Integration with Web Scraping APIs
While Nokogiri is excellent for parsing HTML tables, you might want to combine it with web scraping APIs for more robust data extraction, especially when dealing with JavaScript-heavy sites. When working with dynamic content that requires JavaScript execution, consider using headless browsers in conjunction with Nokogiri for optimal results.
Best Practices and Common Pitfalls
1. Always Validate Table Structure
def validate_table_structure(table, expected_columns)
first_row = table.css('tr').first
return false unless first_row
actual_columns = first_row.css('td, th').length
actual_columns == expected_columns
end
2. Handle Missing Data Gracefully
def safe_cell_text(cell, default = '')
cell ? cell.text.strip : default
end
3. Normalize Data Types
def normalize_table_data(raw_data)
raw_data.map do |row|
row.map do |cell|
# Remove extra whitespace
normalized = cell.strip
# Convert numeric strings
if normalized.match?(/^\d+\.?\d*$/)
normalized.include?('.') ? normalized.to_f : normalized.to_i
else
normalized
end
end
end
end
Testing Your Table Parser
Always write tests for your table parsing logic:
require 'minitest/autorun'
class TableParserTest < Minitest::Test
def setup
@html = <<-HTML
<table>
<tr><th>Name</th><th>Age</th></tr>
<tr><td>John</td><td>30</td></tr>
<tr><td>Jane</td><td>25</td></tr>
</table>
HTML
end
def test_extracts_headers_correctly
doc = Nokogiri::HTML(@html)
headers = doc.css('th').map(&:text)
assert_equal ['Name', 'Age'], headers
end
def test_extracts_data_rows
doc = Nokogiri::HTML(@html)
rows = doc.css('tr:not(:first-child)').map do |row|
row.css('td').map(&:text)
end
expected = [['John', '30'], ['Jane', '25']]

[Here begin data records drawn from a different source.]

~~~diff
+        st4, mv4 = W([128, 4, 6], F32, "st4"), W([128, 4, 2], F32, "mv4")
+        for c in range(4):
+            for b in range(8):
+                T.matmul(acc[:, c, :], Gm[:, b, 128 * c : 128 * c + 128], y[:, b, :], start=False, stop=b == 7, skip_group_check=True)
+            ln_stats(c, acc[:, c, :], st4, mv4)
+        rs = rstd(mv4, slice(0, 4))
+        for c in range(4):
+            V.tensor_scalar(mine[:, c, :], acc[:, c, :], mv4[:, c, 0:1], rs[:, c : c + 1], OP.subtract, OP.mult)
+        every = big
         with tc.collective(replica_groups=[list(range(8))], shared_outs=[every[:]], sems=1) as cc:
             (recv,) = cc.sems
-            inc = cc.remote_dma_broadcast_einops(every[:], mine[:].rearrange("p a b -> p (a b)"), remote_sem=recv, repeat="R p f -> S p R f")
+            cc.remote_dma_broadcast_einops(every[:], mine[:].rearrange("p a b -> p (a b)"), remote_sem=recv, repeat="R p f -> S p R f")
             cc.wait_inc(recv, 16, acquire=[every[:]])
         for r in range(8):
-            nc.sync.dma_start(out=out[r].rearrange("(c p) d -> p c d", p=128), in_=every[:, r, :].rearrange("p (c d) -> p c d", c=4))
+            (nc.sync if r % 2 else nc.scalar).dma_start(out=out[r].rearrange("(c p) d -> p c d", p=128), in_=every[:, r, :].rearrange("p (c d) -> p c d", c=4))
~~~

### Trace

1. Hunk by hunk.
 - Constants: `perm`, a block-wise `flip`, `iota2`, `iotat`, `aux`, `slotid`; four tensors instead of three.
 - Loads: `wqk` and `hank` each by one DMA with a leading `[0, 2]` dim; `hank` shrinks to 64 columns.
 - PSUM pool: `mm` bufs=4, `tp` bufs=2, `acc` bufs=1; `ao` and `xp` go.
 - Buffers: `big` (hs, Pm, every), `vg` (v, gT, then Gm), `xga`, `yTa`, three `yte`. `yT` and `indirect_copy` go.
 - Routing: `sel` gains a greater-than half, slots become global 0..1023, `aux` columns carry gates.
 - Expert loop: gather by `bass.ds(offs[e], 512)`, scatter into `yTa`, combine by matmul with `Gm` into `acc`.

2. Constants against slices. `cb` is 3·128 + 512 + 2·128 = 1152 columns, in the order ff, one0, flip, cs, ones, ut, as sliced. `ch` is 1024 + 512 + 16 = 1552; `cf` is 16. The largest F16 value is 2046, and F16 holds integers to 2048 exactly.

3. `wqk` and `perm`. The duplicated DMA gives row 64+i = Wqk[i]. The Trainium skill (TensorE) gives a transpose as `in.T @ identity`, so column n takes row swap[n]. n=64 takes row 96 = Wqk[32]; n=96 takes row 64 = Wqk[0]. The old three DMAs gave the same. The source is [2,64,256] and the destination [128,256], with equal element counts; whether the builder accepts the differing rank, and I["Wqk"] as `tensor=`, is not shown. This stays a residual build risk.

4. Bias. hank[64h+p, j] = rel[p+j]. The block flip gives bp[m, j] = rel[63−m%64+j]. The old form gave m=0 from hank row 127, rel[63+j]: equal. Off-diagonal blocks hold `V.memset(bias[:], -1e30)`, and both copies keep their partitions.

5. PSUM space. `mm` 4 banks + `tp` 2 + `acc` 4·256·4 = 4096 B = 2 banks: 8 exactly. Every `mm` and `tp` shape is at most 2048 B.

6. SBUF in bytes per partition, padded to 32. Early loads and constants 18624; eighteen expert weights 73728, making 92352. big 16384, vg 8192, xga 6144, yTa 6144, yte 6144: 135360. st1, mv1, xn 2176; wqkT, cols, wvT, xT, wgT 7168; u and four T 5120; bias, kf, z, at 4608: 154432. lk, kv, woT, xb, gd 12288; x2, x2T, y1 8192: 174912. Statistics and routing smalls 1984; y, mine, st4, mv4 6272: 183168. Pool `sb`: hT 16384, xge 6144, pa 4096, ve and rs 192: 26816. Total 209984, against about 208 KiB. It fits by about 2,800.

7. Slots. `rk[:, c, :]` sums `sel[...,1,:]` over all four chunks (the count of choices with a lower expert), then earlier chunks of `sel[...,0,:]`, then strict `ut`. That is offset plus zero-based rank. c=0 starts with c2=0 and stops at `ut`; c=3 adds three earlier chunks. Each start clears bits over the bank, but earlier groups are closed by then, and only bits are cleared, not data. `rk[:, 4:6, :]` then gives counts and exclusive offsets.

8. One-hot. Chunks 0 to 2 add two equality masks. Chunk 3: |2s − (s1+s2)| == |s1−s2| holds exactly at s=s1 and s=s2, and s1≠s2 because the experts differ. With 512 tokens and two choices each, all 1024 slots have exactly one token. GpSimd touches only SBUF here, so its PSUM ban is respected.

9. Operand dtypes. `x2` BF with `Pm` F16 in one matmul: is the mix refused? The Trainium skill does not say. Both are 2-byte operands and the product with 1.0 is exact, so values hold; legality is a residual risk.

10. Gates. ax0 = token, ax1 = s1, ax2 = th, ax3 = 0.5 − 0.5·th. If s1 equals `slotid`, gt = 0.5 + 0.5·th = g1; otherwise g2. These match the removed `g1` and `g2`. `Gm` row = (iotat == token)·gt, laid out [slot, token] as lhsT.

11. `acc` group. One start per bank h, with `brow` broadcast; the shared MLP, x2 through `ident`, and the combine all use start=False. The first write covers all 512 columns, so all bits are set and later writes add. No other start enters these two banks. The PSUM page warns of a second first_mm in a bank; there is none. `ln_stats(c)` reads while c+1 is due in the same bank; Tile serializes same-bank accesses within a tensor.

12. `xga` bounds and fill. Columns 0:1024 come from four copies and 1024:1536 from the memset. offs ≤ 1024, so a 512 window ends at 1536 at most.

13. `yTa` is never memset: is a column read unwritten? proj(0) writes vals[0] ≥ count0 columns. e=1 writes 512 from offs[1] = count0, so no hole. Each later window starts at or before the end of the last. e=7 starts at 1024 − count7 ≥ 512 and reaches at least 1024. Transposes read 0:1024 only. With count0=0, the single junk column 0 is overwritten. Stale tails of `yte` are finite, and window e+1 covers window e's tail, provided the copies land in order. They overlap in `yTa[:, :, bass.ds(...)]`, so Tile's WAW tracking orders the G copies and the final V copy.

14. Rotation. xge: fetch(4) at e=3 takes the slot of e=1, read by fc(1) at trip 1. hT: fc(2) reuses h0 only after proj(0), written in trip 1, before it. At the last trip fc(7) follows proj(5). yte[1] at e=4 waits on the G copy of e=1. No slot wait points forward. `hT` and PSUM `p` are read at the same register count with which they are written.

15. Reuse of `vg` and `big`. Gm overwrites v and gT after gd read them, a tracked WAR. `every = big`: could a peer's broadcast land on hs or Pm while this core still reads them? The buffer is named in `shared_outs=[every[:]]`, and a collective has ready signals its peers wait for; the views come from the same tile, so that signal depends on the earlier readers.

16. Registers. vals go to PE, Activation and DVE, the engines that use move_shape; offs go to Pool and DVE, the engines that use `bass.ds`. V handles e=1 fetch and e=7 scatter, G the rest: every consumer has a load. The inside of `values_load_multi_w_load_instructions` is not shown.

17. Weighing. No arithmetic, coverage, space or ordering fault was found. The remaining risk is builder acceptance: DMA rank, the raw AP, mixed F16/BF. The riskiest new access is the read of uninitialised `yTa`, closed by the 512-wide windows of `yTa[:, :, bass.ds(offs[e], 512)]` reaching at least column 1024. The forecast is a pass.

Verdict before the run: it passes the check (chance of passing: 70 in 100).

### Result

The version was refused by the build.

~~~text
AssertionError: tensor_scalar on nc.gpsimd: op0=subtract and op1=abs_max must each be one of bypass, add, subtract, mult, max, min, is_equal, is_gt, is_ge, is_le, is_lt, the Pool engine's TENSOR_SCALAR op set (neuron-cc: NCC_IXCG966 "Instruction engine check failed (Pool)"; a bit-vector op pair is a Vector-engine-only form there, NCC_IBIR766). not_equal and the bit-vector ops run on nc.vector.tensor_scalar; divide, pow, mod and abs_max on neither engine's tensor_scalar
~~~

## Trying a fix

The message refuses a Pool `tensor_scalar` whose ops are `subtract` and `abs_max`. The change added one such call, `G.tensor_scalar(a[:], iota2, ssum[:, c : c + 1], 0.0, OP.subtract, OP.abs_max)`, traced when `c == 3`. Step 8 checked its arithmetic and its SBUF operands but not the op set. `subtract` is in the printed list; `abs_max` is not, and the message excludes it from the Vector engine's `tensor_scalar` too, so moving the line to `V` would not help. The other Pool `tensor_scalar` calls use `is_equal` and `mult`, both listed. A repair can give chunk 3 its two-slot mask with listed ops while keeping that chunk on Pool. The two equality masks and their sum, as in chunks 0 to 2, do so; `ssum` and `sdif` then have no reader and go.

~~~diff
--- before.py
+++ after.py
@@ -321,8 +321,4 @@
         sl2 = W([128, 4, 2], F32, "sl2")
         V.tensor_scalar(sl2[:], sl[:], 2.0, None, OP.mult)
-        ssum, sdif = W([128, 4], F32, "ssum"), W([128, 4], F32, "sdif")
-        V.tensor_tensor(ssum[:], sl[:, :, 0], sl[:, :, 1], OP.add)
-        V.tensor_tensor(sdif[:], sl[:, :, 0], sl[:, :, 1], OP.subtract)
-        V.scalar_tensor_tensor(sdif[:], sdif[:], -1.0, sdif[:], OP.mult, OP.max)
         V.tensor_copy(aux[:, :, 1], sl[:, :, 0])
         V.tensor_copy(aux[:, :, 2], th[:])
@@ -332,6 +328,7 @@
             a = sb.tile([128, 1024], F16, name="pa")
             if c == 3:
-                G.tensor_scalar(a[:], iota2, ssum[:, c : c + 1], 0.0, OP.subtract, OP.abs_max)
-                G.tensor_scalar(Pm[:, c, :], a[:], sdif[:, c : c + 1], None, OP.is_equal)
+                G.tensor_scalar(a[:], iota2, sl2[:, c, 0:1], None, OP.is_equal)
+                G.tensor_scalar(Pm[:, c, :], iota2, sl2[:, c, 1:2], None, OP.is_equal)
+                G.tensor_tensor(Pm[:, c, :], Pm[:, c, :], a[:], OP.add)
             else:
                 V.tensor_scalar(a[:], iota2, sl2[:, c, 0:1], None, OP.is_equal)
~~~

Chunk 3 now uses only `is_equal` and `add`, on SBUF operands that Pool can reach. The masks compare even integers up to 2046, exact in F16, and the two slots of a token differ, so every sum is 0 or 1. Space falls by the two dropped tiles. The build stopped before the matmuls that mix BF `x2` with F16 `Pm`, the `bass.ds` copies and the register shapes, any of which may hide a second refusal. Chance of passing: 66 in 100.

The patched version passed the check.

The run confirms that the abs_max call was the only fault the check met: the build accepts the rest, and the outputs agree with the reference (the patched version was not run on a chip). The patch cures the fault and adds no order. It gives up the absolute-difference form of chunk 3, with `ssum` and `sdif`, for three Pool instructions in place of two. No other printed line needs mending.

assert_equal expected, rows
end
end
Conclusion
Parsing HTML tables with Nokogiri is a fundamental skill for web scraping in Ruby. By combining CSS selectors and XPath expressions with proper error handling and optimization techniques, you can build robust table parsers that handle various table structures efficiently. Remember to always validate your data, handle edge cases gracefully, and consider the performance implications when working with large datasets.
Whether you're extracting financial data, product catalogs, or any other tabular information, Nokogiri provides the tools you need to parse HTML tables effectively. For more complex scenarios involving authentication workflows or JavaScript-rendered content, consider combining Nokogiri with other web scraping tools for comprehensive data extraction solutions.